We wanted to see if we could get back using only the trail systems and with the exception of a few miles, this was accomplished. We truly enjoyed this day of biking in the “Big Cities” and look forward to our next adventure here.


Saturday, August 3, 2013

Bucksnort Dam

Bucksnort Loop: 55.09 miles
TANDEM Pedal Time: 4 hours 30 minutes, average speed 12.2
2940 feet of climb!

Bike riding was the only thing on our “to do” list today. We planned a route from home to Lanesboro to pick up the Root River Trail towards Fountain where we planned on biking the scenic back roads to Chatfield. We were unsure of the quality of Keeper, Kindred and Juniper roads so we stopped at the grocery store in Fountain to ask for advice. The butcher here was very friendly and even though he was busy, he took the time to advise us to stay clear of Hwy 52 and the three unknown roads which were gravel. He suggested we take Fillmore County Roads 8 to 11 for a valley view route to Chatfield. We took the butcher’s advice but instead of heading to Chatfield, we found ourselves in Bucksnort. The only structure left in this town was a dam. We stopped here to rest before tackling the climb necessary to put Bucksnort behind us.


We were now rested and ready to climb. We powered up one hill after another until we came to the quiet village of Pilot Mound. What beautiful surroundings.

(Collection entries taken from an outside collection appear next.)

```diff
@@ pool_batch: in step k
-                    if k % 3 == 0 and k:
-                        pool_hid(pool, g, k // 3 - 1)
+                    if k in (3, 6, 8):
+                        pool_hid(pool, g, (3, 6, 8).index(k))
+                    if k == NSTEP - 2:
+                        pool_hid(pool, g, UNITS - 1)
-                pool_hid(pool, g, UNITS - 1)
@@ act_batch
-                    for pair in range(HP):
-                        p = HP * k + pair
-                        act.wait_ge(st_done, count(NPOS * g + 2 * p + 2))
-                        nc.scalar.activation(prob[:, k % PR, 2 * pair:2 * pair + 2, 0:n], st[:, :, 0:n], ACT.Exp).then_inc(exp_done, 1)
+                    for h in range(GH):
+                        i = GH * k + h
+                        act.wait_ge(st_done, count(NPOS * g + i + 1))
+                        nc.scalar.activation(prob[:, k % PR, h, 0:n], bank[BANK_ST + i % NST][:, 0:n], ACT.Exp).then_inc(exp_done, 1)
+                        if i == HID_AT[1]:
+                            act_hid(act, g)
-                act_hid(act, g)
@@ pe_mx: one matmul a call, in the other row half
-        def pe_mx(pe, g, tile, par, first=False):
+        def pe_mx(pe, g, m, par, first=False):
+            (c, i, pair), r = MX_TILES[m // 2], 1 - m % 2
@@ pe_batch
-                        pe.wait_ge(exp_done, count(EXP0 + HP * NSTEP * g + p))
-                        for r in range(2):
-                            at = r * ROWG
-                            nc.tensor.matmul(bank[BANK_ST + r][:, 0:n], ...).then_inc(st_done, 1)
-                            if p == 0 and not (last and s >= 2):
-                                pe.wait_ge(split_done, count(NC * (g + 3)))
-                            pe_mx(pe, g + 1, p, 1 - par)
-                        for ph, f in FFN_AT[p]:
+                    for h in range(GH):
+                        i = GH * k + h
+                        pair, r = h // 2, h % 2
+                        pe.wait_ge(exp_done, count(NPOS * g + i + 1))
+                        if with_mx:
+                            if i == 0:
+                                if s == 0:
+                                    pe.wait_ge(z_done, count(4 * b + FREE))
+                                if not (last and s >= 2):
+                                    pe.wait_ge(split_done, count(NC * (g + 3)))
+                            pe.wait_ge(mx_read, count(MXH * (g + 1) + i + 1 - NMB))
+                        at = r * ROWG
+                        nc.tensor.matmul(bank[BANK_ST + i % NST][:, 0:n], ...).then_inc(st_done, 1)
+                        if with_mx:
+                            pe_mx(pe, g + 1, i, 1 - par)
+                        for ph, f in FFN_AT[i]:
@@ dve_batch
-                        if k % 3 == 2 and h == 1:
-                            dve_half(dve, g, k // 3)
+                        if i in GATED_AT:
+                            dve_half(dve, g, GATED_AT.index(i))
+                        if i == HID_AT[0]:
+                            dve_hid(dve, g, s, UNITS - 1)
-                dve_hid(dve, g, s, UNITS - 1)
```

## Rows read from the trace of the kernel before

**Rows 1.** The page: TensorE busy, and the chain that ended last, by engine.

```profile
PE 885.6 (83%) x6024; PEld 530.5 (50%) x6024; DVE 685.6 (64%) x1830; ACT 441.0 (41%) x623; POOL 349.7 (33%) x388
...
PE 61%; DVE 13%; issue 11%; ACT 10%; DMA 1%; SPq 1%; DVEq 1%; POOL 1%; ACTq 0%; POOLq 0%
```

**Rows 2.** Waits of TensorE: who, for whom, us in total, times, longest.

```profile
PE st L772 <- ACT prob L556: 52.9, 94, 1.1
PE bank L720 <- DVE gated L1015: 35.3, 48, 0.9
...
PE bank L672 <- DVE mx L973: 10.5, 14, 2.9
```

High on a hill we saw an American flag waving at us and welcoming us to town. This sure would be a nice place for a beverage stop but the only thing left in town was a forgotten rock sculpture that once clearly displayed the name of the village but has now eroded away and only a few letters were legible.

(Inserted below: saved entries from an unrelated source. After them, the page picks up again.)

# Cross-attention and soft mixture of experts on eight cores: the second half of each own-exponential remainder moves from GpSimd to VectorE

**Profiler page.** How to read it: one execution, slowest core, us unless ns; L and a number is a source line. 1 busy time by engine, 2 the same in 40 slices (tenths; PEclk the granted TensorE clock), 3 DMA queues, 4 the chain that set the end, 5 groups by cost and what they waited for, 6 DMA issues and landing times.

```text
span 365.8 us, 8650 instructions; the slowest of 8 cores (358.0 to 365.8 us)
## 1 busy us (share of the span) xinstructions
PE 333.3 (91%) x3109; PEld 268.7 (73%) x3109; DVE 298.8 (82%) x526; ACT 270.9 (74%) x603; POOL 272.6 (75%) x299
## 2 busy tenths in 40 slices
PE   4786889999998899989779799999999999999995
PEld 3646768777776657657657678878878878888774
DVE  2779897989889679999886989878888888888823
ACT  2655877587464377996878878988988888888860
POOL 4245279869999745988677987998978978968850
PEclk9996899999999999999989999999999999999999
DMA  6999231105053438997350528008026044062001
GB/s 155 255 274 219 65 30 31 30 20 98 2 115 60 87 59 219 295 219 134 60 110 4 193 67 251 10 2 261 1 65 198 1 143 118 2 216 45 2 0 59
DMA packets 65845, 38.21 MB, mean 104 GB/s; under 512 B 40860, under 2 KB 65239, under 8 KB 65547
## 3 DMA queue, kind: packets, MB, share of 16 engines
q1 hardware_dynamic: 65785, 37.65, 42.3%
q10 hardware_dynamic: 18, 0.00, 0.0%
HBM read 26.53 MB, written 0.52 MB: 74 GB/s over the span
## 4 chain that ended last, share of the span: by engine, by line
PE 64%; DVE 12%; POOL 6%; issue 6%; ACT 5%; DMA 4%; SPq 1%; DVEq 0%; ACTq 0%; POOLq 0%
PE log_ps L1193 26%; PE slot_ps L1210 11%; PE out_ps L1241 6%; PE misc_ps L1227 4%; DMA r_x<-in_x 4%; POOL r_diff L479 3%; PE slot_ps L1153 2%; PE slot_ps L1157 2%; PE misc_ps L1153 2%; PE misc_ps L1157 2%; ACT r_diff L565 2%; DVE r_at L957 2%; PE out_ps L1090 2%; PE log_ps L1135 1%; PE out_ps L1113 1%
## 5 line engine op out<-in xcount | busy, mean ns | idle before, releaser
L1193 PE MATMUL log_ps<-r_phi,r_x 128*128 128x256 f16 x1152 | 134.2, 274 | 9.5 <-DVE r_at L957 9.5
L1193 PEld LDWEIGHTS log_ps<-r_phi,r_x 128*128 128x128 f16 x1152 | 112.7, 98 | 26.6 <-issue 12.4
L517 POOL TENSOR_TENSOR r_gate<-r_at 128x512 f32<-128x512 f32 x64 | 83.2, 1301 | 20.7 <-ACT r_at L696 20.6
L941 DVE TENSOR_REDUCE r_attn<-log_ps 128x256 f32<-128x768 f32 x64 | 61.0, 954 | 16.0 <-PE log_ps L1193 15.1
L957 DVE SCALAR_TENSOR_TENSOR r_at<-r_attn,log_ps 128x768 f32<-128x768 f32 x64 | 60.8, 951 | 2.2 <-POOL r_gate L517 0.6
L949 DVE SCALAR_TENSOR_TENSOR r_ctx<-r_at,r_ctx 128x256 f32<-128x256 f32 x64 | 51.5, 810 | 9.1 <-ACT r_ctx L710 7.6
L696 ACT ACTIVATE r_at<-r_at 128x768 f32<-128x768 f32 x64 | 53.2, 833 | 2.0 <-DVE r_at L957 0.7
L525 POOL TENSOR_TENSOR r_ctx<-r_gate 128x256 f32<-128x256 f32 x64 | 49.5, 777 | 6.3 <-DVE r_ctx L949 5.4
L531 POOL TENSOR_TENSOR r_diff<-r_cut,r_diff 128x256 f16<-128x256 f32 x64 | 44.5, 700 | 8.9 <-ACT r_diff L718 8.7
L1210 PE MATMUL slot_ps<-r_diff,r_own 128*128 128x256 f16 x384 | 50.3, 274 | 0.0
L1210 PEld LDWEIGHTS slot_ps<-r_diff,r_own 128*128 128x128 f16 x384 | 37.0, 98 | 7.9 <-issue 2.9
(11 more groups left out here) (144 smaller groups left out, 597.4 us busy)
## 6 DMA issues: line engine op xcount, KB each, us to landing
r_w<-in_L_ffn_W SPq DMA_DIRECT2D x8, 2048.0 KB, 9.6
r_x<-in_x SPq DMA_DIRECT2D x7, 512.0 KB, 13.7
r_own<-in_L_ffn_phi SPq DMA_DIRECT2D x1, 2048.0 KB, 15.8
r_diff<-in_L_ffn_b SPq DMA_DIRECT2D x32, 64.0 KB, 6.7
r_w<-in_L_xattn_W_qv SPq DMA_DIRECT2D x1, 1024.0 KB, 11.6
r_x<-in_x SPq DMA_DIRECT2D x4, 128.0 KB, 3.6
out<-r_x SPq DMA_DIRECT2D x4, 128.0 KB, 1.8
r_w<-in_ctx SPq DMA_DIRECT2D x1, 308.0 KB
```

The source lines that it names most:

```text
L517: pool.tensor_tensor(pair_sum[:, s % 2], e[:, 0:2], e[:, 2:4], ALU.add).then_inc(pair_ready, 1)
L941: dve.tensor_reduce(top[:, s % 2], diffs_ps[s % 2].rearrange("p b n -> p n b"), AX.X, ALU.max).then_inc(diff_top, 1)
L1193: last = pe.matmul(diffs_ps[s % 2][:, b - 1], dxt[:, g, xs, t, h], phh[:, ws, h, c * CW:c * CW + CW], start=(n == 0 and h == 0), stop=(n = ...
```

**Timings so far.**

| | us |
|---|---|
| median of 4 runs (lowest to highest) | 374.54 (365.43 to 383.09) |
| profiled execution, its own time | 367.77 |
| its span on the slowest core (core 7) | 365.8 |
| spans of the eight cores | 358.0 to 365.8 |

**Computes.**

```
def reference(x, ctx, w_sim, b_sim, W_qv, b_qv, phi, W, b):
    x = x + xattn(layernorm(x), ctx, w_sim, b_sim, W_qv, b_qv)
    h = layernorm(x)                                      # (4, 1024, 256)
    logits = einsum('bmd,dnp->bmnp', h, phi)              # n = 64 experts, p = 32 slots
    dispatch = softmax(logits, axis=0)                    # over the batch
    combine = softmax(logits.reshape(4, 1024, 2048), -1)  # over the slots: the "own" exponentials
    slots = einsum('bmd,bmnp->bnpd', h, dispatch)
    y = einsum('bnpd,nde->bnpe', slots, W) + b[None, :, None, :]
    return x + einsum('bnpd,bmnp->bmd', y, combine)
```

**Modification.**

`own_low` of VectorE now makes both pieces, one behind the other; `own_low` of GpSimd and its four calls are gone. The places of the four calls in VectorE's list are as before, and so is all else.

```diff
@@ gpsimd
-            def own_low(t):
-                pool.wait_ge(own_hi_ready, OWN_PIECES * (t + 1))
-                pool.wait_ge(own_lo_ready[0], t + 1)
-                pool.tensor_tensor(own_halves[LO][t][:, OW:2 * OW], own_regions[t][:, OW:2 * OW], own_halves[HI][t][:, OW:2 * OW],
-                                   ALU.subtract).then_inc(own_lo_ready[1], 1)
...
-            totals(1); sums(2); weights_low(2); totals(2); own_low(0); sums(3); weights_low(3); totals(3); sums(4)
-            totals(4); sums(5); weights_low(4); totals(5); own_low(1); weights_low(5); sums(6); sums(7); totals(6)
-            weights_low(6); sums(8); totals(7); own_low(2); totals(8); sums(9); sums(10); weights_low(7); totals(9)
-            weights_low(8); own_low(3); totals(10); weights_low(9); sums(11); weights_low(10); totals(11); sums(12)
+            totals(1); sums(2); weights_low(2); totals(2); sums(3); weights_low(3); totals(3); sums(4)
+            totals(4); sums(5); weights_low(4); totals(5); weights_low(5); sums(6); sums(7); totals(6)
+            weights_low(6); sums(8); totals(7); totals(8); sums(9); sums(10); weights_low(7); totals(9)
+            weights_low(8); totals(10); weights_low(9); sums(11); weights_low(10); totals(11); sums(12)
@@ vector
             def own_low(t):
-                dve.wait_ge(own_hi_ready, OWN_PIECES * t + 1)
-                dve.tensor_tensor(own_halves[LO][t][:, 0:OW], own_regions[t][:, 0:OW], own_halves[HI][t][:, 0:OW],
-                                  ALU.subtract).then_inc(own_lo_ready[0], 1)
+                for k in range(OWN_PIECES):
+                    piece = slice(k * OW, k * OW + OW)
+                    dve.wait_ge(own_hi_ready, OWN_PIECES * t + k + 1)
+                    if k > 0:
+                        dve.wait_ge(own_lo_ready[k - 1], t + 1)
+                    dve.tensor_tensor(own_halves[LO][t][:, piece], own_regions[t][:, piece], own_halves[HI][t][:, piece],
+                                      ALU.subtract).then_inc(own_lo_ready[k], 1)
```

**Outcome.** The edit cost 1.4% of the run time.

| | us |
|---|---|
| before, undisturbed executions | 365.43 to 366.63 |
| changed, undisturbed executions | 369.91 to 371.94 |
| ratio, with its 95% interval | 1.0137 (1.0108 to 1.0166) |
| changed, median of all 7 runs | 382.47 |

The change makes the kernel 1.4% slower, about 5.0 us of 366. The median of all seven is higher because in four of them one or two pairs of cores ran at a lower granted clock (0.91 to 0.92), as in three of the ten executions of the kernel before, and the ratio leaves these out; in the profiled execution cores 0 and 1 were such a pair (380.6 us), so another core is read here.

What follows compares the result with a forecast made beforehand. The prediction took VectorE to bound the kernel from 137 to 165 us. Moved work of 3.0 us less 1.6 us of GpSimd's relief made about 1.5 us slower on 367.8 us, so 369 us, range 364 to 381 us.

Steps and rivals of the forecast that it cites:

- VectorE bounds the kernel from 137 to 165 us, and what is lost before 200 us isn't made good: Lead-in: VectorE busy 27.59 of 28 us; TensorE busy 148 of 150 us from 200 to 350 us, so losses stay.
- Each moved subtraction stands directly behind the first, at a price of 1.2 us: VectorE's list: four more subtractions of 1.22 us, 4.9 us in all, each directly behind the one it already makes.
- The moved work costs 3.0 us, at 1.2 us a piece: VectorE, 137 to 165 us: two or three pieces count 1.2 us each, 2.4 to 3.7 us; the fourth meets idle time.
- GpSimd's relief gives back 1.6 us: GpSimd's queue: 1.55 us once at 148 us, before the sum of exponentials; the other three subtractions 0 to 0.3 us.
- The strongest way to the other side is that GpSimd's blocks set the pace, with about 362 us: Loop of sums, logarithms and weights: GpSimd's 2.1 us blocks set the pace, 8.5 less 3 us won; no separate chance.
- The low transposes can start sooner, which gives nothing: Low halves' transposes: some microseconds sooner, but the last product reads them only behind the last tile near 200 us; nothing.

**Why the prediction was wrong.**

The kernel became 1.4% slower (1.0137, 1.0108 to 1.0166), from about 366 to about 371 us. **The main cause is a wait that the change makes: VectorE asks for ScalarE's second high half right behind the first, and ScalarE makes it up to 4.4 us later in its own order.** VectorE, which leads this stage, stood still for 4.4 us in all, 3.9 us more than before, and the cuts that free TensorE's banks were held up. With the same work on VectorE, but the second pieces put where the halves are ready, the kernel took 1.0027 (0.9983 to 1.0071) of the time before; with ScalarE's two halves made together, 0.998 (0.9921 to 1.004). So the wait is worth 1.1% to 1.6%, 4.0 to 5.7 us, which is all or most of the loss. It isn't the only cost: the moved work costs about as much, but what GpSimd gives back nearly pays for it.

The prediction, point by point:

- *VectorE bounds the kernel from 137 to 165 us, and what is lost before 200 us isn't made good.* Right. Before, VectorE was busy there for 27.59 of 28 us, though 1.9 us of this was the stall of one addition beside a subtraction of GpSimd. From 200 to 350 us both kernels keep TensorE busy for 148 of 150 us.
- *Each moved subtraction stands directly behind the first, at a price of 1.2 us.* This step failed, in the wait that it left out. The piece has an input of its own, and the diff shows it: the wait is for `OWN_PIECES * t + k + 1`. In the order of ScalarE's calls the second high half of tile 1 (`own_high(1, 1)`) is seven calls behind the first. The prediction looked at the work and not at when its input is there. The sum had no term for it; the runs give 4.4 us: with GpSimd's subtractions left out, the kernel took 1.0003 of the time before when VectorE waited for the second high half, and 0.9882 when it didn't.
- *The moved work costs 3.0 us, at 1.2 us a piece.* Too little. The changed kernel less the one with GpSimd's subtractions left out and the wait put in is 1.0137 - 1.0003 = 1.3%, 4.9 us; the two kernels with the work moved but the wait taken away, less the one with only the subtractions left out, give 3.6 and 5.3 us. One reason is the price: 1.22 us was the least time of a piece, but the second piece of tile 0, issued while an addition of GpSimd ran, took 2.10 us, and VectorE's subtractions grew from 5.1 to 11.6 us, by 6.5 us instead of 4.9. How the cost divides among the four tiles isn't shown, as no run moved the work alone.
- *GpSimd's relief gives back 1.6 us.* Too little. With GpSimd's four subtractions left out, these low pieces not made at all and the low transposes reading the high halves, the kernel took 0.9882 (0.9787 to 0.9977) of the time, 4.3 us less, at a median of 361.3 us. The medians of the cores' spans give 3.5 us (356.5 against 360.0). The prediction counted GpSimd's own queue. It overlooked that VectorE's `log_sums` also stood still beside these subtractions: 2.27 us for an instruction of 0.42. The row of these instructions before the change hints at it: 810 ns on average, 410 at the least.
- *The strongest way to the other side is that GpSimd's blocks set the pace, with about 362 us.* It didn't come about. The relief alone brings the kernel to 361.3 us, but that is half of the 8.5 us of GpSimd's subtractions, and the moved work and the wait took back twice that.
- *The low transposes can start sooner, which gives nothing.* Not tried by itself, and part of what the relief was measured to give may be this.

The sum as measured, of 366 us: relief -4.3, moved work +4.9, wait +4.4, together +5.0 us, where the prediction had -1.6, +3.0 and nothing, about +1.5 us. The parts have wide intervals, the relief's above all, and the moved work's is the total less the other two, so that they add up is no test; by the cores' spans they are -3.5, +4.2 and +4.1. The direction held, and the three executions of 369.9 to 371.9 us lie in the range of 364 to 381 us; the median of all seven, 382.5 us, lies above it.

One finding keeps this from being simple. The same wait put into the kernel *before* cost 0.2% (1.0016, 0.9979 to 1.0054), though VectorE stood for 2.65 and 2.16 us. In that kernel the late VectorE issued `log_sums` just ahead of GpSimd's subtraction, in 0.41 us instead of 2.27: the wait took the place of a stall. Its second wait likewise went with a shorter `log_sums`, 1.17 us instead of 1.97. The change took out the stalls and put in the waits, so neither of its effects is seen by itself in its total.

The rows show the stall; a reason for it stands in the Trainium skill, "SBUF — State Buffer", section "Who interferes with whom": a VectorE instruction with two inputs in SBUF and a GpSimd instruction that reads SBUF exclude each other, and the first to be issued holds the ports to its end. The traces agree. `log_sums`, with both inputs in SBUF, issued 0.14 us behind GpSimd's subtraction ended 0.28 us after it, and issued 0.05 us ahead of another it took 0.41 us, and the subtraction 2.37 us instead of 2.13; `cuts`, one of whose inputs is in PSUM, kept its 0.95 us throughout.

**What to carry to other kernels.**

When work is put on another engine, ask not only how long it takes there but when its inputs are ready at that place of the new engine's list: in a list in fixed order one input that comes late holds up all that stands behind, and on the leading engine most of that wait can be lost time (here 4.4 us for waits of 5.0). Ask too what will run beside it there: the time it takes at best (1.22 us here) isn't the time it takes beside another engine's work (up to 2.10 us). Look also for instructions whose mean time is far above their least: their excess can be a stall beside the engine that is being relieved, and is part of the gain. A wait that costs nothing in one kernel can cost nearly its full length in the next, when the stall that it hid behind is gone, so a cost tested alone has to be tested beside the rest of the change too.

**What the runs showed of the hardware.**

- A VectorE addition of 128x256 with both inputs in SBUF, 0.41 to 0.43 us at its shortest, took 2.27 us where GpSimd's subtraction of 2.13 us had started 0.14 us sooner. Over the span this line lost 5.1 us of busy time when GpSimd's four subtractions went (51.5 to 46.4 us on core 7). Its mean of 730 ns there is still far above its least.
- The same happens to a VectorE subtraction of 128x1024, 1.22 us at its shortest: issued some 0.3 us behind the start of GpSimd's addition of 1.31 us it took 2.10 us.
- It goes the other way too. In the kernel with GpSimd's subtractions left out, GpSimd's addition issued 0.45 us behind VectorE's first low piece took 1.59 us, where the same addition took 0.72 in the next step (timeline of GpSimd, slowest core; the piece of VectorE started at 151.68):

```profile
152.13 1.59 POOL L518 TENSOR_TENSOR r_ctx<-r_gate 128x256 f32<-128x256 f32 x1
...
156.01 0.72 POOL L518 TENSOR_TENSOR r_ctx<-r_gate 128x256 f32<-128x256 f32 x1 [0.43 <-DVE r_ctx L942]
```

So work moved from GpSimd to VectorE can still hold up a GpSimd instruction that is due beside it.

Back in our neighborhood, we began to see familiar sights. The round barn is our sign that this journey would soon be ending. Our exploration today led to a new route for us to enjoy. We did not make it to Chatfield today, but Bucksnort was a worthy substitute.

Friday, August 2, 2013

Paddle & Pedal Winona, MN

Lake Winona Paddle and LaCanne Park to Prairie Island Pedal: 10.36 miles
TRIKE Pedal Time: 1 hour 8 minutes, average speed 9.1

Our trip to Winona was full of adventure. We started out with family visits in the morning and then kayaked Lake Winona in the afternoon before getting ready to meet up with good friends, Tim & Deneice, for supper.


Following an early supper, we all decided to continue our visit and get some exercise. Tim suggested a bike tour starting at LaCanne Park and continuing on towards Prairie Island. We passed over a wooden bridge with lots of character, then toured through Prairie Island Park and finally finished our ride with a spin though the area’s manufacturing neighborhood—a very enjoyable route.